Data records:
==========

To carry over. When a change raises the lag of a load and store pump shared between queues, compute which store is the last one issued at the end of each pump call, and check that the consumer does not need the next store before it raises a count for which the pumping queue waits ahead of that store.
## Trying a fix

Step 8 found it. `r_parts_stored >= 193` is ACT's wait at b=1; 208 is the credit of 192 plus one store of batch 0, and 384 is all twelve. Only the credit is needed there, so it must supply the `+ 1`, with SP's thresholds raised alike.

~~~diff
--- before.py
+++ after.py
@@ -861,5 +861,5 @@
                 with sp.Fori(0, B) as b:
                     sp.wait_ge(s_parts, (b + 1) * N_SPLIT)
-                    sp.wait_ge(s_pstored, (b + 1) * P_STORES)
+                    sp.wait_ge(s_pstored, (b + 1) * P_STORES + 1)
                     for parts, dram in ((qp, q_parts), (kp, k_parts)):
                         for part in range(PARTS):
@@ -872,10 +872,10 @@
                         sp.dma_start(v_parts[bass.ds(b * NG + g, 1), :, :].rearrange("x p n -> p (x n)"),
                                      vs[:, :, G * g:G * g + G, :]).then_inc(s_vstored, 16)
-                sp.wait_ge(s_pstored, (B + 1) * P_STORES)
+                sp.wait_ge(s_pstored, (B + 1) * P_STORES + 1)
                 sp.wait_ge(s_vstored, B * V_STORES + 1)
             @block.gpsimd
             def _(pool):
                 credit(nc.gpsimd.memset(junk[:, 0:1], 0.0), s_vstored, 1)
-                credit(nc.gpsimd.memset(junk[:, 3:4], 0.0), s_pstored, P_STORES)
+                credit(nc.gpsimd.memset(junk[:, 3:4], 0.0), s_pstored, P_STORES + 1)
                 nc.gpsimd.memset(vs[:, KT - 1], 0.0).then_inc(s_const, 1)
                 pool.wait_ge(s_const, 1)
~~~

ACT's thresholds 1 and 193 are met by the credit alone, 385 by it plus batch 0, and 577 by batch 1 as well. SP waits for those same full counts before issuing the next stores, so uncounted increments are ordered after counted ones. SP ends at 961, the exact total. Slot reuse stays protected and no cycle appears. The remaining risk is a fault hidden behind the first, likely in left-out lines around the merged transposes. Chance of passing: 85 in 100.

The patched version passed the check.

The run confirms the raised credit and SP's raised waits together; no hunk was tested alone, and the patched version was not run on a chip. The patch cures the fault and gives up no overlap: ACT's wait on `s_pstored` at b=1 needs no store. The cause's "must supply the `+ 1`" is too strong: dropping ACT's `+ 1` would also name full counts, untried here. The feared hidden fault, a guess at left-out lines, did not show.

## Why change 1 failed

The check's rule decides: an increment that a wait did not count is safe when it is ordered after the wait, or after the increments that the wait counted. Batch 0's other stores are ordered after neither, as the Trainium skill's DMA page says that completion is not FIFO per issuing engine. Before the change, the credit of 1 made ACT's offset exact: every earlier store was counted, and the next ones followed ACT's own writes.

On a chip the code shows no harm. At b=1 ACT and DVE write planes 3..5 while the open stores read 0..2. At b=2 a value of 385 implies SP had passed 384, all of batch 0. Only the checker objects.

==========

> **YOUR INSTRUCTIONS**
Nothing but an exact transcription of the records is expected.

> **TASK ANSWER**
To carry over. When a change raises the lag of a load and store pump shared between queues, compute which store is the last one issued at the end of each pump call, and check that the consumer does not need the next store before it raises a count for which the pumping queue waits ahead of that store.
## Trying a fix

Step 8 found it. `r_parts_stored >= 193` is ACT's wait at b=1; 208 is the credit of 192 plus one store of batch 0, and 384 is all twelve. Only the credit is needed there, so it must supply the `+ 1`, with SP's thresholds raised alike.

~~~diff
--- before.py
+++ after.py
@@ -861,5 +861,5 @@
                 with sp.Fori(0, B) as b:
                     sp.wait_ge(s_parts, (b + 1) * N_SPLIT)
-                    sp.wait_ge(s_pstored, (b + 1) * P_STORES)
+                    sp.wait_ge(s_pstored, (b + 1) * P_STORES + 1)
                     for parts, dram in ((qp, q_parts), (kp, k_parts)):
                         for part in range(PARTS):
@@ -872,10 +872,10 @@
                         sp.dma_start(v_parts[bass.ds(b * NG + g, 1), :, :].rearrange("x p n -> p (x n)"),
                                      vs[:, :, G * g:G * g + G, :]).then_inc(s_vstored, 16)
-                sp.wait_ge(s_pstored, (B + 1) * P_STORES)
+                sp.wait_ge(s_pstored, (B + 1) * P_STORES + 1)
                 sp.wait_ge(s_vstored, B * V_STORES + 1)
             @block.gpsimd
             def _(pool):
                 credit(nc.gpsimd.memset(junk[:, 0:1], 0.0), s_vstored, 1)
-                credit(nc.gpsimd.memset(junk[:, 3:4], 0.0), s_pstored, P_STORES)
+                credit(nc.gpsimd.memset(junk[:, 3:4], 0.0), s_pstored, P_STORES + 1)
                 nc.gpsimd.memset(vs[:, KT - 1], 0.0).then_inc(s_const, 1)
                 pool.wait_ge(s_const, 1)
~~~

ACT's thresholds 1 and 193 are met by the credit alone, 385 by it plus batch 0, and 577 by batch 1 as well. SP waits for those same full counts before issuing the next stores, so uncounted increments are ordered after counted ones. SP ends at 961, the exact total. Slot reuse stays protected and no cycle appears. The remaining risk is a fault hidden behind the first, likely in left-out lines around the merged transposes. Chance of passing: 85 in 100.

The patched version passed the check.

The run confirms the raised credit and SP's raised waits together; no hunk was tested alone, and the patched version was not run on a chip. The patch cures the fault and gives up no overlap: ACT's wait on `s_pstored` at b=1 needs no store. The cause's "must supply the `+ 1`" is too strong: dropping ACT's `+ 1` would also name full counts, untried here. The feared hidden fault, a guess at left-out lines, did not show.

## Why change 1 failed

The check's rule decides: an increment that a wait did not count is safe when it is ordered after the wait, or after the increments that the wait counted. Batch 0's other stores are ordered after neither, as the Trainium skill's DMA page says that completion is not FIFO per issuing engine. Before the change, the credit of 1 made ACT's offset exact: every earlier store was counted, and the next ones followed ACT's own writes.

On a chip the code shows no harm. At b=1 ACT and DVE write planes 3..5 while the open stores read 0..2. At b=2 a value of 385 implies SP had passed 384, all of batch 0. Only the checker objects.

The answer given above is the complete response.